Class project turned app aims to revolutionize crop scouting

Historically, if farmers wanted to check their crops for insects or disease, it was a tedious, inaccurate process. They would carry a couple of guidebooks, hundreds of pages each, to try and identify what they saw, recording observations with handwritten notes and sketches of the field.

After completing a crop scouting internship in rural Iowa, Michael Koenig (left) decided to change that.

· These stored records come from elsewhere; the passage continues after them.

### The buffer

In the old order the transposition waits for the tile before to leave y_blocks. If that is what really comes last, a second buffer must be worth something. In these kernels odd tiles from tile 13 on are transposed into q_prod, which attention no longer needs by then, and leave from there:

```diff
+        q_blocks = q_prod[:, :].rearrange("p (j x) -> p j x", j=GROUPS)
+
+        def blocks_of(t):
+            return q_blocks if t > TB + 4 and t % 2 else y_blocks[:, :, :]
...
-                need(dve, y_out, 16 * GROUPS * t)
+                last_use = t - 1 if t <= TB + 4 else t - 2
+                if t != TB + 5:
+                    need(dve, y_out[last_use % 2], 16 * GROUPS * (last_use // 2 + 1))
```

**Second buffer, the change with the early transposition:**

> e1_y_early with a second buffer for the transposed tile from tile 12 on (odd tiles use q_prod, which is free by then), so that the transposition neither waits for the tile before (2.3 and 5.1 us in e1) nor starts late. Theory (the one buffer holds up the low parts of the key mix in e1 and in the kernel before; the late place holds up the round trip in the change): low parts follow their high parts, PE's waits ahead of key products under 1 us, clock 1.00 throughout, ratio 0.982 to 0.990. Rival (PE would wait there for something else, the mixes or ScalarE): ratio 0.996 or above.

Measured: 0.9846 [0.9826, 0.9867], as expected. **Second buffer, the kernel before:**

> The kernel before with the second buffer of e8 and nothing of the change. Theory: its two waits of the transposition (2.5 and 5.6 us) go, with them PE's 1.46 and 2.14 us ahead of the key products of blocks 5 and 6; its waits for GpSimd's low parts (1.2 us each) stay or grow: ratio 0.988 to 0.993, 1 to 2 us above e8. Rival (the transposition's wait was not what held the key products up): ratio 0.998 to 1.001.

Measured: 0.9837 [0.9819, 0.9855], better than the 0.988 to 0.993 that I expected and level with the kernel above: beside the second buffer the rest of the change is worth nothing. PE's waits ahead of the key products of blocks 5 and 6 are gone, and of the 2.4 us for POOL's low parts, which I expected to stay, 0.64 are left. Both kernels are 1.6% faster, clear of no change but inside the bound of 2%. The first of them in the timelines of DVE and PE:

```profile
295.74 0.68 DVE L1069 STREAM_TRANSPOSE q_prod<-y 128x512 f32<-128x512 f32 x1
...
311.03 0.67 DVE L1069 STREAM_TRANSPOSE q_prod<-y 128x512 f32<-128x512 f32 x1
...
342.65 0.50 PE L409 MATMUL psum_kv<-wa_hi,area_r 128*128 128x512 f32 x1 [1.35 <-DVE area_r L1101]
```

“Crop scouting is kind of cumbersome, and just not fun,” Koenig said, “we wanted to make the process a little easier to manage.”

ScoutPro, the website and app Koenig and his team created, is being beta tested this season in seven Midwestern states, including Iowa and Nebraska.

The senior in agriculture education at Iowa State University first pitched the idea as part of an agricultural entrepreneurship class in the fall of 2010. When he won the in-class competition, he was encouraged to keep going.

“Ideas are many, but those who can execute the idea are few,” said Kevin Kimle, director of the agriculture entrepreneurship institute at Iowa State and Koenig’s former professor, praising the students’ determination. “They are on the front edge of innovation on the whole agriculture-GPS sphere.”

Two of Koenig’s competitors in the entrepreneurship class, Holden Nyhus and Stuart McCulloh, would later join his team as vice president of research and development and vice president of sales, respectively, along with a chief creative officer and chief technology officer. Koenig said his team has been putting full-time hours into the project, but working around class schedules and other committments.